Task requirements: The entries that follow need to be retyped verbatim.

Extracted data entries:
+ + + +

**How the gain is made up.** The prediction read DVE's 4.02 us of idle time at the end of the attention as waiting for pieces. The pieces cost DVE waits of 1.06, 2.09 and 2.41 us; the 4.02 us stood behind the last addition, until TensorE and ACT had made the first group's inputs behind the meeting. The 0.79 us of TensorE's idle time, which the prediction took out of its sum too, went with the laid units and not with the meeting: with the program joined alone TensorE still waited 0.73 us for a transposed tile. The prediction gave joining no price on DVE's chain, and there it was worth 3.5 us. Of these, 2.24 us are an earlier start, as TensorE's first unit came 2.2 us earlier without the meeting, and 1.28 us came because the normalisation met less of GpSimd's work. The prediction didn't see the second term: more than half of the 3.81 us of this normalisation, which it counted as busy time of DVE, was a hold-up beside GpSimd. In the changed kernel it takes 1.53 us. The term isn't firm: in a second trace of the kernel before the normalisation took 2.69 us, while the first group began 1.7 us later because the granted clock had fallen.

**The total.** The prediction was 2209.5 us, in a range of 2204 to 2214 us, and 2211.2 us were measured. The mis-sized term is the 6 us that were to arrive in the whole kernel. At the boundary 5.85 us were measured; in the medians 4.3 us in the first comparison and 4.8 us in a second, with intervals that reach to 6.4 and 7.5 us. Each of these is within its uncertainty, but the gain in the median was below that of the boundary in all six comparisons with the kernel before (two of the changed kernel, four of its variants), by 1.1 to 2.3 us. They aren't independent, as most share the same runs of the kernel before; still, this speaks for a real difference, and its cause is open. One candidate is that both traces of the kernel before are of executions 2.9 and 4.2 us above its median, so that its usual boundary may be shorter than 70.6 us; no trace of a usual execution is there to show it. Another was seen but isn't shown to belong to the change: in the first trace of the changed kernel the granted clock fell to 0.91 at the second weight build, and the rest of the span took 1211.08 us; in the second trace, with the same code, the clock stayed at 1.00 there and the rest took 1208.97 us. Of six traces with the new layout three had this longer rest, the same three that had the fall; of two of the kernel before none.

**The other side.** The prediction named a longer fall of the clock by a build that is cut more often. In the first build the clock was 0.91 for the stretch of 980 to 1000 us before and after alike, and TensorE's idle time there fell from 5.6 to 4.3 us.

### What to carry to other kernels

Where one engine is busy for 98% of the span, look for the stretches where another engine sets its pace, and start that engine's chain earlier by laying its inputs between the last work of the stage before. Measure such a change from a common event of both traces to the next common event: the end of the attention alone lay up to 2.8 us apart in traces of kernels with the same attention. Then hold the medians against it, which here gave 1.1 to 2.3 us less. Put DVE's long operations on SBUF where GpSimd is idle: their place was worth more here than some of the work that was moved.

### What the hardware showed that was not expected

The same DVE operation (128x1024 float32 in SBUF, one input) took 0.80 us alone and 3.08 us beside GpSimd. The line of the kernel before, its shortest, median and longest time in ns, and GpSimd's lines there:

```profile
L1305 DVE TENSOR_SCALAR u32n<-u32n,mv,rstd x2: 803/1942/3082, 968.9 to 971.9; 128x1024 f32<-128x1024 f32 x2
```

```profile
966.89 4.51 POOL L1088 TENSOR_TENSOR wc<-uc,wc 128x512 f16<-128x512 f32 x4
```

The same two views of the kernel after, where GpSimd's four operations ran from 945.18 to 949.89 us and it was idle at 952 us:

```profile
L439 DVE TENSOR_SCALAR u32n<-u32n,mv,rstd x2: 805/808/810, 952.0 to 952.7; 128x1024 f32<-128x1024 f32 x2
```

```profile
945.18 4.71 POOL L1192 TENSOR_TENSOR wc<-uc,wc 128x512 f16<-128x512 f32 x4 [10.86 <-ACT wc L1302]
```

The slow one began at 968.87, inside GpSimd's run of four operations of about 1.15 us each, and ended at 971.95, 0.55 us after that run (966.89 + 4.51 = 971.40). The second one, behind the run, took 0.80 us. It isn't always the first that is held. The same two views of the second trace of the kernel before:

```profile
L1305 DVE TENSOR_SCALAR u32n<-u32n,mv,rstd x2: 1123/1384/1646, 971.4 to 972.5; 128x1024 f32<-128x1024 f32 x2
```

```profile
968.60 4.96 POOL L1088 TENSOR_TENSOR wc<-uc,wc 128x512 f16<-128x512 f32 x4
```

+ + + +

Output for this exercise:
**How the gain is made up.** The prediction read DVE's 4.02 us of idle time at the end of the attention as waiting for pieces. The pieces cost DVE waits of 1.06, 2.09 and 2.41 us; the 4.02 us stood behind the last addition, until TensorE and ACT had made the first group's inputs behind the meeting. The 0.79 us of TensorE's idle time, which the prediction took out of its sum too, went with the laid units and not with the meeting: with the program joined alone TensorE still waited 0.73 us for a transposed tile. The prediction gave joining no price on DVE's chain, and there it was worth 3.5 us. Of these, 2.24 us are an earlier start, as TensorE's first unit came 2.2 us earlier without the meeting, and 1.28 us came because the normalisation met less of GpSimd's work. The prediction didn't see the second term: more than half of the 3.81 us of this normalisation, which it counted as busy time of DVE, was a hold-up beside GpSimd. In the changed kernel it takes 1.53 us. The term isn't firm: in a second trace of the kernel before the normalisation took 2.69 us, while the first group began 1.7 us later because the granted clock had fallen.

**The total.** The prediction was 2209.5 us, in a range of 2204 to 2214 us, and 2211.2 us were measured. The mis-sized term is the 6 us that were to arrive in the whole kernel. At the boundary 5.85 us were measured; in the medians 4.3 us in the first comparison and 4.8 us in a second, with intervals that reach to 6.4 and 7.5 us. Each of these is within its uncertainty, but the gain in the median was below that of the boundary in all six comparisons with the kernel before (two of the changed kernel, four of its variants), by 1.1 to 2.3 us. They aren't independent, as most share the same runs of the kernel before; still, this speaks for a real difference, and its cause is open. One candidate is that both traces of the kernel before are of executions 2.9 and 4.2 us above its median, so that its usual boundary may be shorter than 70.6 us; no trace of a usual execution is there to show it. Another was seen but isn't shown to belong to the change: in the first trace of the changed kernel the granted clock fell to 0.91 at the second weight build, and the rest of the span took 1211.08 us; in the second trace, with the same code, the clock stayed at 1.00 there and the rest took 1208.97 us. Of six traces with the new layout three had this longer rest, the same three that had the fall; of two of the kernel before none.

**The other side.** The prediction named a longer fall of the clock by a build that is cut more often. In the first build the clock was 0.91 for the stretch of 980 to 1000 us before and after alike, and TensorE's idle time there fell from 5.6 to 4.3 us.

### What to carry to other kernels

Where one engine is busy for 98% of the span, look for the stretches where another engine sets its pace, and start that engine's chain earlier by laying its inputs between the last work of the stage before. Measure such a change from a common event of both traces to the next common event: the end of the attention alone lay up to 2.8 us apart in traces of kernels with the same attention. Then hold the medians against it, which here gave 1.1 to 2.3 us less. Put DVE's long operations on SBUF where GpSimd is idle: their place was worth more here than some of the work that was moved.

### What the hardware showed that was not expected

The same DVE operation (128x1024 float32 in SBUF, one input) took 0.80 us alone and 3.08 us beside GpSimd. The line of the kernel before, its shortest, median and longest time in ns, and GpSimd's lines there:

```profile
L1305 DVE TENSOR_SCALAR u32n<-u32n,mv,rstd x2: 803/1942/3082, 968.9 to 971.9; 128x1024 f32<-128x1024 f32 x2
```

```profile
966.89 4.51 POOL L1088 TENSOR_TENSOR wc<-uc,wc 128x512 f16<-128x512 f32 x4
```

The same two views of the kernel after, where GpSimd's four operations ran from 945.18 to 949.89 us and it was idle at 952 us:

```profile
L439 DVE TENSOR_SCALAR u32n<-u32n,mv,rstd x2: 805/808/810, 952.0 to 952.7; 128x1024 f32<-128x1024 f32 x2
```

```profile
945.18 4.71 POOL L1192 TENSOR_TENSOR wc<-uc,wc 128x512 f16<-128x512 f32 x4 [10.86 <-ACT wc L1302]
```

The slow one began at 968.87, inside GpSimd's run of four operations of about 1.15 us each, and ended at 971.95, 0.55 us after that run (966.89 + 4.51 = 971.40). The second one, behind the run, took 0.80 us. It isn't always the first that is held. The same two views of the second trace of the kernel before:

```profile
L1305 DVE TENSOR_SCALAR u32n<-u32n,mv,rstd x2: 1123/1384/1646, 971.4 to 972.5; 128x1024 f32<-128x1024 f32 x2
```

```profile
968.60 4.96 POOL L1088 TENSOR_TENSOR wc<-uc,wc 128x512 f16<-128x512 f32 x4
```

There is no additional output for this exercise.